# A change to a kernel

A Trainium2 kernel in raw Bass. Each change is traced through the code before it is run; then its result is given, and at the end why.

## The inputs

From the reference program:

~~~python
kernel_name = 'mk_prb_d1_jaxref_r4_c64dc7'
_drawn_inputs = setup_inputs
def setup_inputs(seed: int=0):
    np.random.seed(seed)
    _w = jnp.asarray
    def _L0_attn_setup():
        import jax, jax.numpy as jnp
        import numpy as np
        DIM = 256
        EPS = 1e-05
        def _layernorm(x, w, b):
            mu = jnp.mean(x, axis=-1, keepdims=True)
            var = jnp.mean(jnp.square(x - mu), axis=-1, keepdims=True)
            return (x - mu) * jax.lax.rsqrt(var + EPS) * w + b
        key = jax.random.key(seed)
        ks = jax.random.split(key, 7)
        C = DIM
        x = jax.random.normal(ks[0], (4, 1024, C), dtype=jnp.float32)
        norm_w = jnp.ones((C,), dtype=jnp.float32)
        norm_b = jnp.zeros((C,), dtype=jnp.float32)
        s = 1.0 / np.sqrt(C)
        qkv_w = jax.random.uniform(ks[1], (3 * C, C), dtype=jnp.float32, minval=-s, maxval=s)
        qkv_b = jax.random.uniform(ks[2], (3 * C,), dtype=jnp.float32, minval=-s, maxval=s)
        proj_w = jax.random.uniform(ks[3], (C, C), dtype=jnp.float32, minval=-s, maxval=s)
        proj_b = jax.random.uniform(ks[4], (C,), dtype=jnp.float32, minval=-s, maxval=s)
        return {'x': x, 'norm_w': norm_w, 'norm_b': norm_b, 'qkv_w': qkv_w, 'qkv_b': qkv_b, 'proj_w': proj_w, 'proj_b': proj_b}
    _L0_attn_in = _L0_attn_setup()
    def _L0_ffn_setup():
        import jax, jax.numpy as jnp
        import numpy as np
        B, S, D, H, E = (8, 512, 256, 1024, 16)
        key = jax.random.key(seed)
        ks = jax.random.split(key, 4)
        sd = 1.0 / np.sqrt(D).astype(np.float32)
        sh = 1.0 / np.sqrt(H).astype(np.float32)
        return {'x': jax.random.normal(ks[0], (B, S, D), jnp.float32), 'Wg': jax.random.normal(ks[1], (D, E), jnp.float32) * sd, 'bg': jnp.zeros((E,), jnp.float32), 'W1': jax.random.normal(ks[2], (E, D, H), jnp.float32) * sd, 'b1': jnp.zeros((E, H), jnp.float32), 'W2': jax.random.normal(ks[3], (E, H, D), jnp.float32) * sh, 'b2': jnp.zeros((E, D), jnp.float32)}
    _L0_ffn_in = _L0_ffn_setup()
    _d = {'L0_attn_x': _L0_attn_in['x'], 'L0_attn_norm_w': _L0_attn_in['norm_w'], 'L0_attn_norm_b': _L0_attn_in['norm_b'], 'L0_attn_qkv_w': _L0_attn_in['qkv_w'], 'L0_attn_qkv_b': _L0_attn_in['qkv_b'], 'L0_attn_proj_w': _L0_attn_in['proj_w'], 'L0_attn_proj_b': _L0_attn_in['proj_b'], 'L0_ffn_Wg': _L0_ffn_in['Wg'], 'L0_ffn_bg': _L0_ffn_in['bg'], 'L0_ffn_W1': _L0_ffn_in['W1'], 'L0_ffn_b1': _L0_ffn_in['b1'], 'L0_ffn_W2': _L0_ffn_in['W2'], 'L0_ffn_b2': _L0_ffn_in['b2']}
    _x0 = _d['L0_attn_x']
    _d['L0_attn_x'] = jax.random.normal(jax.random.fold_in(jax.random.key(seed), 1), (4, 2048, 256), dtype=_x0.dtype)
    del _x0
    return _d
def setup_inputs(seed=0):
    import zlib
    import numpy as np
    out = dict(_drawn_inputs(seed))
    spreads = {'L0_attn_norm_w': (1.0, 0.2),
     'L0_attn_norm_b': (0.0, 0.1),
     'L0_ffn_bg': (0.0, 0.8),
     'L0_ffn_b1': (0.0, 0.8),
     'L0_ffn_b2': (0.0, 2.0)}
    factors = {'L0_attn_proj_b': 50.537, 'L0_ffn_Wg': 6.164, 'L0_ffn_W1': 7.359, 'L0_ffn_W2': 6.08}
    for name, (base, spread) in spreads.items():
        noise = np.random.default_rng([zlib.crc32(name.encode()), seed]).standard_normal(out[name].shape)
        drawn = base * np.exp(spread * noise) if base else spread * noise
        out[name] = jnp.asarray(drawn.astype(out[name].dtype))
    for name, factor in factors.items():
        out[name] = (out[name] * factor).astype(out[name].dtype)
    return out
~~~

-- YOUR TASK --
Each line from the top of the data, up to and including the line that contains "mu = jnp.mean(x, axis=-1, keepdims=True)", should be set down exactly.

-- RESPONSE AREA --
# A change to a kernel

A Trainium2 kernel in raw Bass. Each change is traced through the code before it is run; then its result is given, and at the end why.

## The inputs

From the reference program:

~~~python
kernel_name = 'mk_prb_d1_jaxref_r4_c64dc7'
_drawn_inputs = setup_inputs
def setup_inputs(seed: int=0):
    np.random.seed(seed)
    _w = jnp.asarray
    def _L0_attn_setup():
        import jax, jax.numpy as jnp
        import numpy as np
        DIM = 256
        EPS = 1e-05
        def _layernorm(x, w, b):
            mu = jnp.mean(x, axis=-1, keepdims=True)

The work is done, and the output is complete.